Question

Consider a turbofan engine installed on an aircraft flying at an altitude of 5500m. The CPR is 12 and the inlet diameter of this engine is 2.0m The bypass ratio of this engine 8. The bypass ratio (BPR) of a turbofan engine is the ratio between the mass flow rate of the bypass stream to the mass flow rate entering the core.

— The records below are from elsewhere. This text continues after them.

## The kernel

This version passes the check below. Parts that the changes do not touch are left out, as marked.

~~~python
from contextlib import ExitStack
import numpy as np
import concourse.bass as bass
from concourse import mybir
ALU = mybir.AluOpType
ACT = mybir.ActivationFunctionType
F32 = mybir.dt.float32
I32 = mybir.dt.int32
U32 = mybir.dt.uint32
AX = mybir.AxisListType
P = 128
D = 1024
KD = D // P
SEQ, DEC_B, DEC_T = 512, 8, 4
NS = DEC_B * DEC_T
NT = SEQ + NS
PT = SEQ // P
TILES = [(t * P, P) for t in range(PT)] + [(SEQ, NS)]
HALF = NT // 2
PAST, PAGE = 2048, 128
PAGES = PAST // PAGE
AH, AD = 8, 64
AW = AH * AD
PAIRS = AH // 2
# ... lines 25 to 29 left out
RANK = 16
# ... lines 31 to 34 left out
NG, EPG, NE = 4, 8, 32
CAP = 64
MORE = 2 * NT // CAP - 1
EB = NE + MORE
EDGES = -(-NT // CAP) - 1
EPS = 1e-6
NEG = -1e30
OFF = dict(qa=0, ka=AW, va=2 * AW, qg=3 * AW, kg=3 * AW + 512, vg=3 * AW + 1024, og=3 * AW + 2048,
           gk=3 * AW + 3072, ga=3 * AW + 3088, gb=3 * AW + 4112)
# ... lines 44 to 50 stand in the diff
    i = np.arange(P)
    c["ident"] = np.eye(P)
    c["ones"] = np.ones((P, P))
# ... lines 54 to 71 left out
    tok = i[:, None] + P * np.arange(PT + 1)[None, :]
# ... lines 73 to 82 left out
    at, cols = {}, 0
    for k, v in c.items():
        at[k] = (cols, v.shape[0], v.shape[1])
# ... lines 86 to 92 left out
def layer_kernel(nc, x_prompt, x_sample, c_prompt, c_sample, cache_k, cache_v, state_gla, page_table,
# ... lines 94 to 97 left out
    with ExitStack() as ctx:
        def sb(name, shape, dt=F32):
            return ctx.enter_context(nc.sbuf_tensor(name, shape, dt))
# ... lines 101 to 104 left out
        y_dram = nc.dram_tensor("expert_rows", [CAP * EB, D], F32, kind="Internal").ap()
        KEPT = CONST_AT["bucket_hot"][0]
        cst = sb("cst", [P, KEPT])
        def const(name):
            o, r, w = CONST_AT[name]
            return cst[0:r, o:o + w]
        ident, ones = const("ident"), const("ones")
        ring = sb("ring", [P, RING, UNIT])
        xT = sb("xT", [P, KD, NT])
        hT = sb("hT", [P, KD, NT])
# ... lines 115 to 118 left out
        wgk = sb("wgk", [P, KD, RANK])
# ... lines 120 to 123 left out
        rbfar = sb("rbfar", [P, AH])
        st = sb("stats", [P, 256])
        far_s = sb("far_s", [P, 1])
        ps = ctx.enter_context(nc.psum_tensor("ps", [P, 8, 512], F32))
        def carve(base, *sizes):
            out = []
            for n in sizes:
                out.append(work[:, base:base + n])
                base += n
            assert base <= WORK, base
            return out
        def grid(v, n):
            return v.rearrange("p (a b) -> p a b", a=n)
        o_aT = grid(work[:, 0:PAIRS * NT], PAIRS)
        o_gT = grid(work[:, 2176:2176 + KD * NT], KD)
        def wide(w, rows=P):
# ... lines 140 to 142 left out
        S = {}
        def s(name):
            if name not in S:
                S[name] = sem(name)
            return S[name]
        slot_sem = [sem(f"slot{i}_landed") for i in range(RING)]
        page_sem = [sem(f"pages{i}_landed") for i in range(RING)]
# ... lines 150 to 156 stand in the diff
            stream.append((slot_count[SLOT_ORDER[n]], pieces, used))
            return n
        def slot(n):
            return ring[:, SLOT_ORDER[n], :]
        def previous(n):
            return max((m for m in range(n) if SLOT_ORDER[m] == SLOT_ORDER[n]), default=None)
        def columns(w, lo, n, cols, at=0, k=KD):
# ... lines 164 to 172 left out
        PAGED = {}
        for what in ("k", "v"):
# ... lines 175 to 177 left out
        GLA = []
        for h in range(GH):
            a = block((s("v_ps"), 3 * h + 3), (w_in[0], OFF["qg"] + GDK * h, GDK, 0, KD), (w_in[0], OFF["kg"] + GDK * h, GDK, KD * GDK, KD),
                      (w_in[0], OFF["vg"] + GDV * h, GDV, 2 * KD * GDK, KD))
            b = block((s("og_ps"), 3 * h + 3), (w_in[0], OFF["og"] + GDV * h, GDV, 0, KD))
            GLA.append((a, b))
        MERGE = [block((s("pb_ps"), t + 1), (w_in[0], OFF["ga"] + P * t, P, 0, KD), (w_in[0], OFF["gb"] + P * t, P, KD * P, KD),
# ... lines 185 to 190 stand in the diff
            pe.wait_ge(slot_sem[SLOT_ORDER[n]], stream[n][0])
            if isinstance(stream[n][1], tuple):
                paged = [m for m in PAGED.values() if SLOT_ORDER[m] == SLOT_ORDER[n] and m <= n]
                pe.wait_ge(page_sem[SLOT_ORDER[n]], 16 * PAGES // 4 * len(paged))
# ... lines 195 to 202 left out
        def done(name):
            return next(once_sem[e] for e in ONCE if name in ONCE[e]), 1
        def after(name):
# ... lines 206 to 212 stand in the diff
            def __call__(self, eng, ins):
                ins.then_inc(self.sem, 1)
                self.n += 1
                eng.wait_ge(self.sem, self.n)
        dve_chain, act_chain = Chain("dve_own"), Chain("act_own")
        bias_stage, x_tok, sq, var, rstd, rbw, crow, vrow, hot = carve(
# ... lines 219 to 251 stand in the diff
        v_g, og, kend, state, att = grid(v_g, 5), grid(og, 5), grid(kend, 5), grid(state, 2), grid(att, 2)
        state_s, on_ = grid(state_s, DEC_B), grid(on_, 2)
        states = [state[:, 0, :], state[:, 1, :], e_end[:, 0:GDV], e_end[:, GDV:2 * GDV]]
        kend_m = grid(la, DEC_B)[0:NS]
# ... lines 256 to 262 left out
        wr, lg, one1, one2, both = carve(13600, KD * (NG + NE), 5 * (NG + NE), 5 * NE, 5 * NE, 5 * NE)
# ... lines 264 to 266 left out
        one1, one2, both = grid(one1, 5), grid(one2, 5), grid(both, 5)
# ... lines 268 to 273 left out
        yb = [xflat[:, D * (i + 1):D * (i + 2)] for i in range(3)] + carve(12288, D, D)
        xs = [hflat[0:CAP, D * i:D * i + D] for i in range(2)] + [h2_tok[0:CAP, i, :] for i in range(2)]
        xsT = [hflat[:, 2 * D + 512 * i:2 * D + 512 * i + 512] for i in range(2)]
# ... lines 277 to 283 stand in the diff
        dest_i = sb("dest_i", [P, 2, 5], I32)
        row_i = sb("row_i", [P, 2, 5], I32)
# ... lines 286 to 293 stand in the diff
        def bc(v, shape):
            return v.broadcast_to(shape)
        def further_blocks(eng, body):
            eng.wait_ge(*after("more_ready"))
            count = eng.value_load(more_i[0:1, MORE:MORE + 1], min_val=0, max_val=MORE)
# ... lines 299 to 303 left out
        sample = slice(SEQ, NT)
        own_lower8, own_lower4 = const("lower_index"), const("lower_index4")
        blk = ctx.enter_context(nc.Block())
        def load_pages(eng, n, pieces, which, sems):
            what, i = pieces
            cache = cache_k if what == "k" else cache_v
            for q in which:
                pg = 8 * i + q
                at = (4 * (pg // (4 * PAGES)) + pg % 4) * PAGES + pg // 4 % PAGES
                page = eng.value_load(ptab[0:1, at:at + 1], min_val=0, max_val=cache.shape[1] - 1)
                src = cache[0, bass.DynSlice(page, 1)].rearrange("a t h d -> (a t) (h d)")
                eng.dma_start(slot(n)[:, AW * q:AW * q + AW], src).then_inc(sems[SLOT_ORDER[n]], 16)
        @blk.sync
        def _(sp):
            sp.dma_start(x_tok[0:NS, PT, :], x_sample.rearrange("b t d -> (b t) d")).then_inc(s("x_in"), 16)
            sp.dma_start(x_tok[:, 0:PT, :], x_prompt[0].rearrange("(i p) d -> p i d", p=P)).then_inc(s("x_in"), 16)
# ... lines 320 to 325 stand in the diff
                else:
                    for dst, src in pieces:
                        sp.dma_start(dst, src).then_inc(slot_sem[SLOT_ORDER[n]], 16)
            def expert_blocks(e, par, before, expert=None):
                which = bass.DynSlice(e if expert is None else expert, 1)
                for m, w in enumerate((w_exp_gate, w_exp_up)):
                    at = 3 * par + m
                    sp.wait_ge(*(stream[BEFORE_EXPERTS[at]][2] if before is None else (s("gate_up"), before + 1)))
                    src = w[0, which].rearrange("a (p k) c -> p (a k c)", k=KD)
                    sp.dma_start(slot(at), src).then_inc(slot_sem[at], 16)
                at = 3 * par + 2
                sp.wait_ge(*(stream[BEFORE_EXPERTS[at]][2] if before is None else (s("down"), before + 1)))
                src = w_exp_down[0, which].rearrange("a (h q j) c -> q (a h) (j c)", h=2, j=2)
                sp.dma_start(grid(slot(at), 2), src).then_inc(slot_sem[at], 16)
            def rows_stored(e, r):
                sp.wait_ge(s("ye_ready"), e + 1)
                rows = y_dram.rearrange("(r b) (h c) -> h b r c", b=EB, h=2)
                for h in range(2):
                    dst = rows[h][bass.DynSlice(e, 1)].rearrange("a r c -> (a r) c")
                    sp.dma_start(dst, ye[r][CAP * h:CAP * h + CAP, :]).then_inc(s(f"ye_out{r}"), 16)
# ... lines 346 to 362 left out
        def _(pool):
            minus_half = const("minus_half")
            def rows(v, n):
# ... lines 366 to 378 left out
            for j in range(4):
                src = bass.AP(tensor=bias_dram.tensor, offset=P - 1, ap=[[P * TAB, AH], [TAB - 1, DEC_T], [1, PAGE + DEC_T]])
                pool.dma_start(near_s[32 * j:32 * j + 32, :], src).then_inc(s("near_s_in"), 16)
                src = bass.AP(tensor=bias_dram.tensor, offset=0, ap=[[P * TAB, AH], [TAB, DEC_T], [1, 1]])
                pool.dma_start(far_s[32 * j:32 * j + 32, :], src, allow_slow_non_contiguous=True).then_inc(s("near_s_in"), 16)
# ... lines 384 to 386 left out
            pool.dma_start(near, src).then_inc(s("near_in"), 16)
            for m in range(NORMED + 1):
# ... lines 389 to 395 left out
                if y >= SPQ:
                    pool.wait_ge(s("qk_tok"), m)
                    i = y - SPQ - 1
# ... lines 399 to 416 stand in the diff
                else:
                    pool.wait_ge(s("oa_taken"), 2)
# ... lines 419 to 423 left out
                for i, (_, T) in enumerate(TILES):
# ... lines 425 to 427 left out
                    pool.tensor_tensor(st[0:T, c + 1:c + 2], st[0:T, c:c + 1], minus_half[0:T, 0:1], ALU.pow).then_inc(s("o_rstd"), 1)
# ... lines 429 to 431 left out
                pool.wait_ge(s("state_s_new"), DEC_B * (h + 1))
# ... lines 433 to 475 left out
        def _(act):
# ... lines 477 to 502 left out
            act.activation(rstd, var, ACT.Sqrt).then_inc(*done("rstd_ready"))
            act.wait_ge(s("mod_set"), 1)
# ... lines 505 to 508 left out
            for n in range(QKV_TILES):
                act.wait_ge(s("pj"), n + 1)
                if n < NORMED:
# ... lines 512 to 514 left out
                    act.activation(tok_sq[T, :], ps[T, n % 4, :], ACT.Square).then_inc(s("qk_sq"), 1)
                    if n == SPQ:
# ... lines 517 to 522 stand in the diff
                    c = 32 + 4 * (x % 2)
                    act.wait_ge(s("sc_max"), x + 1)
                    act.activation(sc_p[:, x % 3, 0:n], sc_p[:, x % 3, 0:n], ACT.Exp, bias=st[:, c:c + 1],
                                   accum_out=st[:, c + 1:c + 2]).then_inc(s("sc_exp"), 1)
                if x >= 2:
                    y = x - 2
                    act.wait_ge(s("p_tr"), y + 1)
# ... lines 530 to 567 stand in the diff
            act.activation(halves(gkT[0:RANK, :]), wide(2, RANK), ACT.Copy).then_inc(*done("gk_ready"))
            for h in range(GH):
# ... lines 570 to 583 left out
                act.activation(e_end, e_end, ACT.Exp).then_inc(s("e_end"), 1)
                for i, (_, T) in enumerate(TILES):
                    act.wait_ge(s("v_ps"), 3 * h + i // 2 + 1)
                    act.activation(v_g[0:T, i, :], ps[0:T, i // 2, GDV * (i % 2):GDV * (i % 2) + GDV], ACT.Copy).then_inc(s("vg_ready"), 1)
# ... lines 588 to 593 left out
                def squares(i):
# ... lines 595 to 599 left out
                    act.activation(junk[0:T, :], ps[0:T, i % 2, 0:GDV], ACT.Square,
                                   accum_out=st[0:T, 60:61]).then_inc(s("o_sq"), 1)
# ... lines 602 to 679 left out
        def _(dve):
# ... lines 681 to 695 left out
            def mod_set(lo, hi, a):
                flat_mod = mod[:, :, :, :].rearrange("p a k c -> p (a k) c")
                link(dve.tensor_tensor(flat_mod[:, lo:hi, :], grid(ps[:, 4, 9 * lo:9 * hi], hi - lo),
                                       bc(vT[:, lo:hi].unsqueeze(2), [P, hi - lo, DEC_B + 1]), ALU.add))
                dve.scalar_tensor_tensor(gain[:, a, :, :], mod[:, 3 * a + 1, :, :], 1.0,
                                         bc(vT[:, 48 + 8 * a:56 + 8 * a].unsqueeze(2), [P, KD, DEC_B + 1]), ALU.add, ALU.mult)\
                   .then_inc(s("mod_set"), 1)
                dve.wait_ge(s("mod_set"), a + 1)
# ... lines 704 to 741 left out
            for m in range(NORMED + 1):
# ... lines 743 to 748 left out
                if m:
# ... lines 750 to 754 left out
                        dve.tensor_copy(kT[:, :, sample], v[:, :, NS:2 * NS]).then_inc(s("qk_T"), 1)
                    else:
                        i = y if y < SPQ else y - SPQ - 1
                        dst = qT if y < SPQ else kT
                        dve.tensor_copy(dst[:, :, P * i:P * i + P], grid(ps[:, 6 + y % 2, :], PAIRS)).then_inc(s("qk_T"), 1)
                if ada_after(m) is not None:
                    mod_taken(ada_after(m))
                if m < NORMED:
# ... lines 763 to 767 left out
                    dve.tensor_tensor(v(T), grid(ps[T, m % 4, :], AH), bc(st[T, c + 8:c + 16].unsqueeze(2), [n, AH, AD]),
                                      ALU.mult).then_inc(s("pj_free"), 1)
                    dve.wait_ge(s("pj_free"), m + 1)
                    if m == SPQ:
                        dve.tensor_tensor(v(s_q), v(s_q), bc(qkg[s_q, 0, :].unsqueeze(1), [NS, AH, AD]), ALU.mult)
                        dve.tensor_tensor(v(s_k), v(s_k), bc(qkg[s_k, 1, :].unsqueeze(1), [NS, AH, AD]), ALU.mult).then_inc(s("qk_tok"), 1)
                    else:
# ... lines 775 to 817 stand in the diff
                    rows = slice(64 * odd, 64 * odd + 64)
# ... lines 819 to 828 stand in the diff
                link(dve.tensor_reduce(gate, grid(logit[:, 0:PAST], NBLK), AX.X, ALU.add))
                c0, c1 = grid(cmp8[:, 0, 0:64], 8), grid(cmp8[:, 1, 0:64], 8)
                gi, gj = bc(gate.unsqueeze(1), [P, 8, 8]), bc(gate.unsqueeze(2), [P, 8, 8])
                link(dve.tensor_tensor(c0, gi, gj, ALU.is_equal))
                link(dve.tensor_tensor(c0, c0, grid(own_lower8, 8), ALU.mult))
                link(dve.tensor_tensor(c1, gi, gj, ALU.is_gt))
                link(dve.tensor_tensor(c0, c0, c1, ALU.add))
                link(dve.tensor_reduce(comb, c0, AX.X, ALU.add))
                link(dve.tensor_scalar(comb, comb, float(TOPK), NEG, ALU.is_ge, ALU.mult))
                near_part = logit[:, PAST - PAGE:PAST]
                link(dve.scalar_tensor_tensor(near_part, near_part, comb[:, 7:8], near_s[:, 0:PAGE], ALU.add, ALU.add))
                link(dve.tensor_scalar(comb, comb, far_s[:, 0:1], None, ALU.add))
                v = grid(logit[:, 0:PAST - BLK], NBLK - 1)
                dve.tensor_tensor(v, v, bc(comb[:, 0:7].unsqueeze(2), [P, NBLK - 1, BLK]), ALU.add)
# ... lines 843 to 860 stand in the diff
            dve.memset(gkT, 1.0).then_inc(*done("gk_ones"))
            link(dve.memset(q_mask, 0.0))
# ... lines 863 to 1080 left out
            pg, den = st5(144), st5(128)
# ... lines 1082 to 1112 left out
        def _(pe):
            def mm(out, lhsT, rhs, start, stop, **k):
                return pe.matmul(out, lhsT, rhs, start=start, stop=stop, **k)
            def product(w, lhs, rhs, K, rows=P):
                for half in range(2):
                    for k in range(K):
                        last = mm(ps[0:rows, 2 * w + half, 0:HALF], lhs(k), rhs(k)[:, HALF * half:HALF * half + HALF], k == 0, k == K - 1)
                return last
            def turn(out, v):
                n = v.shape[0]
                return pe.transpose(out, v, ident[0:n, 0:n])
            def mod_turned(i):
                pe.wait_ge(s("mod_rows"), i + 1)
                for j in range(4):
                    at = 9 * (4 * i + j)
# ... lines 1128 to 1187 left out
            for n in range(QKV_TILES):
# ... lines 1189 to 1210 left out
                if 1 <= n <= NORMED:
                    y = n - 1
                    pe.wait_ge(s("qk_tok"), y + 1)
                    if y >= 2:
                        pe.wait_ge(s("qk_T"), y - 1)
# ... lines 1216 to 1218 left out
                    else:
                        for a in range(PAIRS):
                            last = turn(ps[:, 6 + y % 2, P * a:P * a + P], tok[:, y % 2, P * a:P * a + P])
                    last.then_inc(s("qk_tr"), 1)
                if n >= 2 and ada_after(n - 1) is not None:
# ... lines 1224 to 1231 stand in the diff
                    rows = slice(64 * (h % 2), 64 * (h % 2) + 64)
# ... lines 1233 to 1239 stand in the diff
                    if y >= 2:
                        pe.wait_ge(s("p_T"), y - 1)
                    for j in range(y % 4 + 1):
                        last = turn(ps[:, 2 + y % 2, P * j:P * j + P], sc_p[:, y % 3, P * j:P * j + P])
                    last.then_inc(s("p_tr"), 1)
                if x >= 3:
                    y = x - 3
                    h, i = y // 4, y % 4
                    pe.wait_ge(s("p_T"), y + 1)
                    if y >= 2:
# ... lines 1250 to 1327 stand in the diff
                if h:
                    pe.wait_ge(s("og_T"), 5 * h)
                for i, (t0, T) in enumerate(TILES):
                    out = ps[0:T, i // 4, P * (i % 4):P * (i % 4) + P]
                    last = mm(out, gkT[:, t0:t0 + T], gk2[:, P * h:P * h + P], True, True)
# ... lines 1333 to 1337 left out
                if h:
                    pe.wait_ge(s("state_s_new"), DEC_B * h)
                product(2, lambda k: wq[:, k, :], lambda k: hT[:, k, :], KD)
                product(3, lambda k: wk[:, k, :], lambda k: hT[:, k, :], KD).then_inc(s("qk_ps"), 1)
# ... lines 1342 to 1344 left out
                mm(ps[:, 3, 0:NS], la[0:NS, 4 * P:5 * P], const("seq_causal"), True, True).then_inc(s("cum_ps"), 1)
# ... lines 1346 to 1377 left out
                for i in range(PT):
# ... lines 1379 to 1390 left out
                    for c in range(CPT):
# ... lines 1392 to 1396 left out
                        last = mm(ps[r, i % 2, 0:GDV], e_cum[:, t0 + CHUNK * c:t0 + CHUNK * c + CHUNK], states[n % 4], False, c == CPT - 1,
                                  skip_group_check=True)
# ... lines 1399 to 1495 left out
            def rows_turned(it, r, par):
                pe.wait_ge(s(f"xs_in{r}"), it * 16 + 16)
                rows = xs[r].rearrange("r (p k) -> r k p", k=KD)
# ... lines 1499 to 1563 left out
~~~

The inlet temperature is 253K and the outlet temperature is 233K. Determine the thrust of this engine in order to fly at the velocity of 250 m/s. Assume cold air approach. The engine is ideal.

Answer 1

Answer:

The thrust of the engine calculated using the cold air is 34227.35 N

Explanation:

For the turbofan engine, firstly the overall mass flow rate is considered. The mass flow rate is given as

$\dot{m}=\rho AV_a$

Here

• ρ is the density which is given as $\dfrac{P}{RT}$

• P is the pressure of air at 5500 m from the ISA whose value is 50506.80 Pa
• R is the gas constant whose value is 286.9 J/kg.K
• T is the temperature of the inlet which is given as 253 K

• A is the cross-sectional area of the inlet which is given by using the diameter of 2.0 m
• V_a is the velocity of the aircraft which is given as 250 m/s

So the equation becomes

$\dot{m}=\rho AV_a\\\dot{m}=\dfrac{P}{RT} AV_a\\\dot{m}=\dfrac{50506.80}{286.9\times 253} \times (\dfrac{\pi}{4}\times 2^2)\times 250\\\dot{m}=546.4981\ kgs^{-1}$

Now in order to find the flow from the fan, the Bypass ratio is used.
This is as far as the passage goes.